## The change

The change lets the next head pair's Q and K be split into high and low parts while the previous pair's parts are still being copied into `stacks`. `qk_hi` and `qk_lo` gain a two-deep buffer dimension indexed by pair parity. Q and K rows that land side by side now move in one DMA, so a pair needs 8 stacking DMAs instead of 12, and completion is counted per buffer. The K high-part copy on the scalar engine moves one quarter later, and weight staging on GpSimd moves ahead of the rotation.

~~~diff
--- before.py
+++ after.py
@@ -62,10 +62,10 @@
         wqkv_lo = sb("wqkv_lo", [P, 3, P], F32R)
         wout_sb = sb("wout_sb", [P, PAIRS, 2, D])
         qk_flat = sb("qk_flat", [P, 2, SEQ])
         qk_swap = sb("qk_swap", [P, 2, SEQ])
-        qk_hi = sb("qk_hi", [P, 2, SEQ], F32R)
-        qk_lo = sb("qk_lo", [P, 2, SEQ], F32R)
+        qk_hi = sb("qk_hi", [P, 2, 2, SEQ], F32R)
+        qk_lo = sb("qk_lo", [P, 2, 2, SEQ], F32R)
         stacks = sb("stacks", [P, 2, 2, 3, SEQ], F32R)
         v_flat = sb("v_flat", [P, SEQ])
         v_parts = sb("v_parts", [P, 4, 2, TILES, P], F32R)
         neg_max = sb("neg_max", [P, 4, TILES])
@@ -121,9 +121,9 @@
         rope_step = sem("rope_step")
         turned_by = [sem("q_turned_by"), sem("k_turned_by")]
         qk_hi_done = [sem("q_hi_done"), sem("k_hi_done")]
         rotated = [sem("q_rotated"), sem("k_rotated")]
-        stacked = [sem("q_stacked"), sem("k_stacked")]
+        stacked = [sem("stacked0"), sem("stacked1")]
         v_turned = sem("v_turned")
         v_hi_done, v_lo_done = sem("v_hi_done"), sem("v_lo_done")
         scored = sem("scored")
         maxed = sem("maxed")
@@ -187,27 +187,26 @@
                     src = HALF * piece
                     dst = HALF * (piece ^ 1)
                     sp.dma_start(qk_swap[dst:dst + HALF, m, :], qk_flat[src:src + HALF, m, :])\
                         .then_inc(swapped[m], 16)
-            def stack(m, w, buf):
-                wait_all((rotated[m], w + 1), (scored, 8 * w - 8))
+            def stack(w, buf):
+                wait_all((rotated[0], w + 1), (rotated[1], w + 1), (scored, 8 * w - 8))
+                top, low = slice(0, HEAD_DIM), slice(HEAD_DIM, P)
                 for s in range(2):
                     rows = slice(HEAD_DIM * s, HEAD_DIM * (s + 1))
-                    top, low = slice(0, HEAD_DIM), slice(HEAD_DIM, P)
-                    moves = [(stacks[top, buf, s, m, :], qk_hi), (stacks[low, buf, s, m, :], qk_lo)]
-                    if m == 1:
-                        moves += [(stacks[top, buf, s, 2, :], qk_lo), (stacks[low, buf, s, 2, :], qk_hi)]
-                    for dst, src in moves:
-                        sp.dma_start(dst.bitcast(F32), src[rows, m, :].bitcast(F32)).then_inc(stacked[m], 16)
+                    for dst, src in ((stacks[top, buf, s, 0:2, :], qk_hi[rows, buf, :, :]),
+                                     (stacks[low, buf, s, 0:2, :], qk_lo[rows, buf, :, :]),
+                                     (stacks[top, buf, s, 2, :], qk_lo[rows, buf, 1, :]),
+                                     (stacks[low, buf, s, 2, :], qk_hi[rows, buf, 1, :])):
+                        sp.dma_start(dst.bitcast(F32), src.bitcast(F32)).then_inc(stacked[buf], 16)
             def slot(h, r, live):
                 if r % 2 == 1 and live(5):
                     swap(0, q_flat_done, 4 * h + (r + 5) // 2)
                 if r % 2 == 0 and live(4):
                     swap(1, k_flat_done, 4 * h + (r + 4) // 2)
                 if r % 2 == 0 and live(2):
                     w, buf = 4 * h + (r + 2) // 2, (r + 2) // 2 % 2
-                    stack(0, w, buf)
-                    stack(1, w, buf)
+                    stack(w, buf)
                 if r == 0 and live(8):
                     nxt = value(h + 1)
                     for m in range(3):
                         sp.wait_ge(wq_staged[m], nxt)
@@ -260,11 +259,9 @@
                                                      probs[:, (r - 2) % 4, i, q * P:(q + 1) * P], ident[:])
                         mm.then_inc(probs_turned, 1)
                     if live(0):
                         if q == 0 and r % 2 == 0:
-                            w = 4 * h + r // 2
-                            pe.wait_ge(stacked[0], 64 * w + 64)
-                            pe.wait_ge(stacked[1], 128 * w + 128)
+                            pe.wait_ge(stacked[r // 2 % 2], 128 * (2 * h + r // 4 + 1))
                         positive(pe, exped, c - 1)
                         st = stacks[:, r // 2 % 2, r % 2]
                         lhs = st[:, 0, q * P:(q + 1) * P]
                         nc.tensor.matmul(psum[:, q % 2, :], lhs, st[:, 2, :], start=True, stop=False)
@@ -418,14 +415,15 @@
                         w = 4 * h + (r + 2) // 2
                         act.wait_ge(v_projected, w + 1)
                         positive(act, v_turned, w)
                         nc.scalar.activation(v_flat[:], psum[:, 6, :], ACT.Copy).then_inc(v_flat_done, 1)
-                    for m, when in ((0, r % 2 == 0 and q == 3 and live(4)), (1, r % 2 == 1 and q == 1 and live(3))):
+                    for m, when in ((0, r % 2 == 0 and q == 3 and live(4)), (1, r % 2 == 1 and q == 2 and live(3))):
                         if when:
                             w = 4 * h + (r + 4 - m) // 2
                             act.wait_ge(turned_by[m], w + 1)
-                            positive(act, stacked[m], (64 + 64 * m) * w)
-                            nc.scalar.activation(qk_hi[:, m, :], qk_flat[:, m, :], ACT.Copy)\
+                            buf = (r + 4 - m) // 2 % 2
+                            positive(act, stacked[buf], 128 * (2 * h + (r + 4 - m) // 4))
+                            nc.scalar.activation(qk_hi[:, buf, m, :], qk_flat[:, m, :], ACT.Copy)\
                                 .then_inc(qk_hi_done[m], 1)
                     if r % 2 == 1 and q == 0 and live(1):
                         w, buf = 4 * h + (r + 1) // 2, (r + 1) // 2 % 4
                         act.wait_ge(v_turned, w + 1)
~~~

* [Work order]: Every record must be set down again exactly.

* [Solution to the exercise]:
## The change

The change lets the next head pair's Q and K be split into high and low parts while the previous pair's parts are still being copied into `stacks`. `qk_hi` and `qk_lo` gain a two-deep buffer dimension indexed by pair parity. Q and K rows that land side by side now move in one DMA, so a pair needs 8 stacking DMAs instead of 12, and completion is counted per buffer. The K high-part copy on the scalar engine moves one quarter later, and weight staging on GpSimd moves ahead of the rotation.

~~~diff
--- before.py
+++ after.py
@@ -62,10 +62,10 @@
         wqkv_lo = sb("wqkv_lo", [P, 3, P], F32R)
         wout_sb = sb("wout_sb", [P, PAIRS, 2, D])
         qk_flat = sb("qk_flat", [P, 2, SEQ])
         qk_swap = sb("qk_swap", [P, 2, SEQ])
-        qk_hi = sb("qk_hi", [P, 2, SEQ], F32R)
-        qk_lo = sb("qk_lo", [P, 2, SEQ], F32R)
+        qk_hi = sb("qk_hi", [P, 2, 2, SEQ], F32R)
+        qk_lo = sb("qk_lo", [P, 2, 2, SEQ], F32R)
         stacks = sb("stacks", [P, 2, 2, 3, SEQ], F32R)
         v_flat = sb("v_flat", [P, SEQ])
         v_parts = sb("v_parts", [P, 4, 2, TILES, P], F32R)
         neg_max = sb("neg_max", [P, 4, TILES])
@@ -121,9 +121,9 @@
         rope_step = sem("rope_step")
         turned_by = [sem("q_turned_by"), sem("k_turned_by")]
         qk_hi_done = [sem("q_hi_done"), sem("k_hi_done")]
         rotated = [sem("q_rotated"), sem("k_rotated")]
-        stacked = [sem("q_stacked"), sem("k_stacked")]
+        stacked = [sem("stacked0"), sem("stacked1")]
         v_turned = sem("v_turned")
         v_hi_done, v_lo_done = sem("v_hi_done"), sem("v_lo_done")
         scored = sem("scored")
         maxed = sem("maxed")
@@ -187,27 +187,26 @@
                     src = HALF * piece
                     dst = HALF * (piece ^ 1)
                     sp.dma_start(qk_swap[dst:dst + HALF, m, :], qk_flat[src:src + HALF, m, :])\
                         .then_inc(swapped[m], 16)
-            def stack(m, w, buf):
-                wait_all((rotated[m], w + 1), (scored, 8 * w - 8))
+            def stack(w, buf):
+                wait_all((rotated[0], w + 1), (rotated[1], w + 1), (scored, 8 * w - 8))
+                top, low = slice(0, HEAD_DIM), slice(HEAD_DIM, P)
                 for s in range(2):
                     rows = slice(HEAD_DIM * s, HEAD_DIM * (s + 1))
-                    top, low = slice(0, HEAD_DIM), slice(HEAD_DIM, P)
-                    moves = [(stacks[top, buf, s, m, :], qk_hi), (stacks[low, buf, s, m, :], qk_lo)]
-                    if m == 1:
-                        moves += [(stacks[top, buf, s, 2, :], qk_lo), (stacks[low, buf, s, 2, :], qk_hi)]
-                    for dst, src in moves:
-                        sp.dma_start(dst.bitcast(F32), src[rows, m, :].bitcast(F32)).then_inc(stacked[m], 16)
+                    for dst, src in ((stacks[top, buf, s, 0:2, :], qk_hi[rows, buf, :, :]),
+                                     (stacks[low, buf, s, 0:2, :], qk_lo[rows, buf, :, :]),
+                                     (stacks[top, buf, s, 2, :], qk_lo[rows, buf, 1, :]),
+                                     (stacks[low, buf, s, 2, :], qk_hi[rows, buf, 1, :])):
+                        sp.dma_start(dst.bitcast(F32), src.bitcast(F32)).then_inc(stacked[buf], 16)
             def slot(h, r, live):
                 if r % 2 == 1 and live(5):
                     swap(0, q_flat_done, 4 * h + (r + 5) // 2)
                 if r % 2 == 0 and live(4):
                     swap(1, k_flat_done, 4 * h + (r + 4) // 2)
                 if r % 2 == 0 and live(2):
                     w, buf = 4 * h + (r + 2) // 2, (r + 2) // 2 % 2
-                    stack(0, w, buf)
-                    stack(1, w, buf)
+                    stack(w, buf)
                 if r == 0 and live(8):
                     nxt = value(h + 1)
                     for m in range(3):
                         sp.wait_ge(wq_staged[m], nxt)
@@ -260,11 +259,9 @@
                                                      probs[:, (r - 2) % 4, i, q * P:(q + 1) * P], ident[:])
                         mm.then_inc(probs_turned, 1)
                     if live(0):
                         if q == 0 and r % 2 == 0:
-                            w = 4 * h + r // 2
-                            pe.wait_ge(stacked[0], 64 * w + 64)
-                            pe.wait_ge(stacked[1], 128 * w + 128)
+                            pe.wait_ge(stacked[r // 2 % 2], 128 * (2 * h + r // 4 + 1))
                         positive(pe, exped, c - 1)
                         st = stacks[:, r // 2 % 2, r % 2]
                         lhs = st[:, 0, q * P:(q + 1) * P]
                         nc.tensor.matmul(psum[:, q % 2, :], lhs, st[:, 2, :], start=True, stop=False)
@@ -418,14 +415,15 @@
                         w = 4 * h + (r + 2) // 2
                         act.wait_ge(v_projected, w + 1)
                         positive(act, v_turned, w)
                         nc.scalar.activation(v_flat[:], psum[:, 6, :], ACT.Copy).then_inc(v_flat_done, 1)
-                    for m, when in ((0, r % 2 == 0 and q == 3 and live(4)), (1, r % 2 == 1 and q == 1 and live(3))):
+                    for m, when in ((0, r % 2 == 0 and q == 3 and live(4)), (1, r % 2 == 1 and q == 2 and live(3))):
                         if when:
                             w = 4 * h + (r + 4 - m) // 2
                             act.wait_ge(turned_by[m], w + 1)
-                            positive(act, stacked[m], (64 + 64 * m) * w)
-                            nc.scalar.activation(qk_hi[:, m, :], qk_flat[:, m, :], ACT.Copy)\
+                            buf = (r + 4 - m) // 2 % 2
+                            positive(act, stacked[buf], 128 * (2 * h + (r + 4 - m) // 4))
+                            nc.scalar.activation(qk_hi[:, buf, m, :], qk_flat[:, m, :], ACT.Copy)\
                                 .then_inc(qk_hi_done[m], 1)
                     if r % 2 == 1 and q == 0 and live(1):
                         w, buf = 4 * h + (r + 1) // 2, (r + 1) // 2 % 4
                         act.wait_ge(v_turned, w + 1)
~~~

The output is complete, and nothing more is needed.